DistributionalActionValueNetwork#

  • Distributional Q (action-value) network that outputs a categorical distribution over a discrete grid of value atoms. See the [paper](https://arxiv.org/pdf/1707.06887.pdf for more details).

Implemented VAEs#

The library implements a general VAE architecture and a number of prior distributions. See robomimic/models/vae_nets.py for complete implementations.

VAE#

A general Variational Autoencoder (VAE) implementation, as described in https://arxiv.org/abs/1312.6114.

Models a distribution p(X) or a conditional distribution p(X | Y), where each variable can consist of multiple modalities. The target variable X, whose distribution is modeled, is specified through the input_shapes argument, which is a map between modalities (strings) and expected shapes. In this way, a variable that consists of multiple kinds of data (e.g. image and flat-dimensional) can be modeled as well. A separate output_shapes argument is used to specify the expected reconstructions - this allows for asymmetric reconstruction (for example, reconstructing low-resolution images).

This implementation supports learning conditional distributions as well (cVAE). The conditioning variable Y is specified through the condition_shapes argument, which is also a map between modalities (strings) and expected shapes. In this way, variables with multiple kinds of data (e.g. image and flat-dimensional) can jointly be conditioned on. By default, the decoder takes the conditioning variable Y as input. To force the decoder to reconstruct from just the latent, set decoder_is_conditioned to False (in this case, the prior must be conditioned).
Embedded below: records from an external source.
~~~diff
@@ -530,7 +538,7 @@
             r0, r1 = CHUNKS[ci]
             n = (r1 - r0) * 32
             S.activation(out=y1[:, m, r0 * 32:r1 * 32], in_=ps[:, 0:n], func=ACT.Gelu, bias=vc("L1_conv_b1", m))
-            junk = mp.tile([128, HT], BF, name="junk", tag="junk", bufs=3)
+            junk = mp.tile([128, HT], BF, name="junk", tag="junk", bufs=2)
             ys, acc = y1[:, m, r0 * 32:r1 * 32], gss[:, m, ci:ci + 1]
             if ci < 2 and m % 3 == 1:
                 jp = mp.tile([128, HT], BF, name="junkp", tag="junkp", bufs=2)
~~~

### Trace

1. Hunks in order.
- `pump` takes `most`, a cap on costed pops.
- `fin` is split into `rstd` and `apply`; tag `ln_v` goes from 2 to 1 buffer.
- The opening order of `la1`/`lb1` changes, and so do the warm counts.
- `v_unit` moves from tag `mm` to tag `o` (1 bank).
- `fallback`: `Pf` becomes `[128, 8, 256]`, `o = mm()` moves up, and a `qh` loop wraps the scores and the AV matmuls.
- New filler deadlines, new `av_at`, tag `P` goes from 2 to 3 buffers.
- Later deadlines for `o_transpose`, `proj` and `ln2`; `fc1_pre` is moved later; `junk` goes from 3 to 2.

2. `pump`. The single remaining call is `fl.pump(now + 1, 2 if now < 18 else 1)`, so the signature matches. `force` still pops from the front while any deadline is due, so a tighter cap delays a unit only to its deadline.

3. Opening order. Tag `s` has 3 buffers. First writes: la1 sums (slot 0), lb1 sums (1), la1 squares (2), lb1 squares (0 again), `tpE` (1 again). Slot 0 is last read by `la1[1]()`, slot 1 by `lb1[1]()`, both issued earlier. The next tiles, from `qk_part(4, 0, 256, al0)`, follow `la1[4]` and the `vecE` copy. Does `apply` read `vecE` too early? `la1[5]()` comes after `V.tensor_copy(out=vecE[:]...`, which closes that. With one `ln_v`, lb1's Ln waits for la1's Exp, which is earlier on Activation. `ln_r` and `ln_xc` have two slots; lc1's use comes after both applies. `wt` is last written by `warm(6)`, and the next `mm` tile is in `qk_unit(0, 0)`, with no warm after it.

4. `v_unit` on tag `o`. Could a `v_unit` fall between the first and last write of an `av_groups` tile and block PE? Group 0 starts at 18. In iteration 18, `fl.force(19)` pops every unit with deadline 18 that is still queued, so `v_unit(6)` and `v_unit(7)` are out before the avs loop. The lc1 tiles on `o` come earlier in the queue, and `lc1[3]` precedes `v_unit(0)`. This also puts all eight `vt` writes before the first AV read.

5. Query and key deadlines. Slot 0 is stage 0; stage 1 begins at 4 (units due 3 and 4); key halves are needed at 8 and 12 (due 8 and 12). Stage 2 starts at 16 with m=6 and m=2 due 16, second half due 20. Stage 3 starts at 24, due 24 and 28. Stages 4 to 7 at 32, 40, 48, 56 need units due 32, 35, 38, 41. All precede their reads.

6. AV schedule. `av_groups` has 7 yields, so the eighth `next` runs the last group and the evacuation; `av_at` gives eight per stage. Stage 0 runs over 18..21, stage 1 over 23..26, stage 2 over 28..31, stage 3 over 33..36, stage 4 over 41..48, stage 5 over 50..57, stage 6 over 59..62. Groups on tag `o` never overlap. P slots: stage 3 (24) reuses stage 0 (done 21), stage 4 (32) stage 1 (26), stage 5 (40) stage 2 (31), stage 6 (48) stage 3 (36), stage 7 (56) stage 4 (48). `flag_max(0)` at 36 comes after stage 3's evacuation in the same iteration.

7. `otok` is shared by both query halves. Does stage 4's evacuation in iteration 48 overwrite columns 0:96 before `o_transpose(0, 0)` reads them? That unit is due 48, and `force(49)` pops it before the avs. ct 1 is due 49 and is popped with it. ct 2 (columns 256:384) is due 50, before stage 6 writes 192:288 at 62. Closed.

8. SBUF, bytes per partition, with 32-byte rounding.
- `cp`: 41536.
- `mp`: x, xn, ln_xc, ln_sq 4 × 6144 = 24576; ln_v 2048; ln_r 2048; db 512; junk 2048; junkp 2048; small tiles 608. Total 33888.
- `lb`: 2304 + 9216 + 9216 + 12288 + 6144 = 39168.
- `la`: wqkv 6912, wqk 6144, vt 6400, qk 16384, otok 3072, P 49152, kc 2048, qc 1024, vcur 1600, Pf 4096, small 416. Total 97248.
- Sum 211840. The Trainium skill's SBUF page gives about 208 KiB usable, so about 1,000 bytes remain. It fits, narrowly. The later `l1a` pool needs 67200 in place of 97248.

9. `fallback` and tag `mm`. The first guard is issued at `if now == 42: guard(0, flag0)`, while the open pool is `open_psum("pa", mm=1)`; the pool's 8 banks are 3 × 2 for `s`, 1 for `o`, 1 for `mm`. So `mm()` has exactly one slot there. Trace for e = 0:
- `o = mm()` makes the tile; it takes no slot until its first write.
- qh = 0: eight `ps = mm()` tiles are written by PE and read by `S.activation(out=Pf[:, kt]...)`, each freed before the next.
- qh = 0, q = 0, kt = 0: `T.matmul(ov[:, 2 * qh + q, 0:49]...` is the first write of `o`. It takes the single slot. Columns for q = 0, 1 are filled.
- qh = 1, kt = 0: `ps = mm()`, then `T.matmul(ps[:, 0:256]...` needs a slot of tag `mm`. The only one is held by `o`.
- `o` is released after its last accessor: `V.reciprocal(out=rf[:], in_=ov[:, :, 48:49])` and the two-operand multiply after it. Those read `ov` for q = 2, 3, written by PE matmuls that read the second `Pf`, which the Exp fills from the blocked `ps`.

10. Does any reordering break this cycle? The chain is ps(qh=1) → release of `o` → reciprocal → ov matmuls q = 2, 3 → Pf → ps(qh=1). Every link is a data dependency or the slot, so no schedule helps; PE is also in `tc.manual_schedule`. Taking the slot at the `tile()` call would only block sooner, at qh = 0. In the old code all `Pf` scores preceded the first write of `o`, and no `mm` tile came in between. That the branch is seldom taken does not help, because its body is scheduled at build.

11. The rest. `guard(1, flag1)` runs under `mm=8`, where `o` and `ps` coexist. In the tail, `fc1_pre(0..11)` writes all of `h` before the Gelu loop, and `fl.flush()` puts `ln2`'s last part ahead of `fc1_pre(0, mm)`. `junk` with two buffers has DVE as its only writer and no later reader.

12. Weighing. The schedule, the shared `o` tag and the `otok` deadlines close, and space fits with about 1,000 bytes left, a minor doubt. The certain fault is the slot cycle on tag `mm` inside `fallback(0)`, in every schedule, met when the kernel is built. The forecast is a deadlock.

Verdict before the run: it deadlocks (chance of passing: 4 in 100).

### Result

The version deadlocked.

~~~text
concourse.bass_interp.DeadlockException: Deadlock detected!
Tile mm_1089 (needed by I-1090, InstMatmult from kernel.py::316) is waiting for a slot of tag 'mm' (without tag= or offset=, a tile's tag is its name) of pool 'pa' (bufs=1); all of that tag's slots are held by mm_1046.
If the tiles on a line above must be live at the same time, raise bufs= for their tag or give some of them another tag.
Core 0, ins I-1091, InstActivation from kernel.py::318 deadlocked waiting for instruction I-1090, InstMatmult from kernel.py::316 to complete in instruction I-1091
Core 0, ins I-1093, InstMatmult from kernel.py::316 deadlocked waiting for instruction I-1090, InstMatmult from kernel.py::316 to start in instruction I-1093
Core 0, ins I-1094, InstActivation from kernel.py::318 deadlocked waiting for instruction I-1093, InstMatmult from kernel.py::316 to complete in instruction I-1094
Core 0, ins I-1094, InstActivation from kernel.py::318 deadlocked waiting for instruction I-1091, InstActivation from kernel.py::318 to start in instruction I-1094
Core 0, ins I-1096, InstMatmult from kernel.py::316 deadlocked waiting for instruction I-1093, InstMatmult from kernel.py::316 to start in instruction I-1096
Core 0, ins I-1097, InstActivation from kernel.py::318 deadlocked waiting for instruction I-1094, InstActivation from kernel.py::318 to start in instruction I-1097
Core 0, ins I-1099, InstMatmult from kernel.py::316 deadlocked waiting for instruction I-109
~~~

The implementation also supports learning expressive priors instead of using the usual N(0, 1) prior. There are three kinds of priors supported - Gaussian, Gaussian Mixture Model (GMM), and Categorical. For each prior, the parameters can be learned as independent parameters, or be learned as functions of the conditioning variable Y (by setting prior_is_conditioned).

GaussianPrior#

  • A class that holds functionality for learning both unimodal Gaussian priors and multimodal Gaussian Mixture Model priors for use in VAEs. Supports learnable priors, learnable / fixed mixture weights for GMM, and observation-conditioned priors,

CategoricalPrior#

  • A class that holds functionality for learning categorical priors for use in VAEs.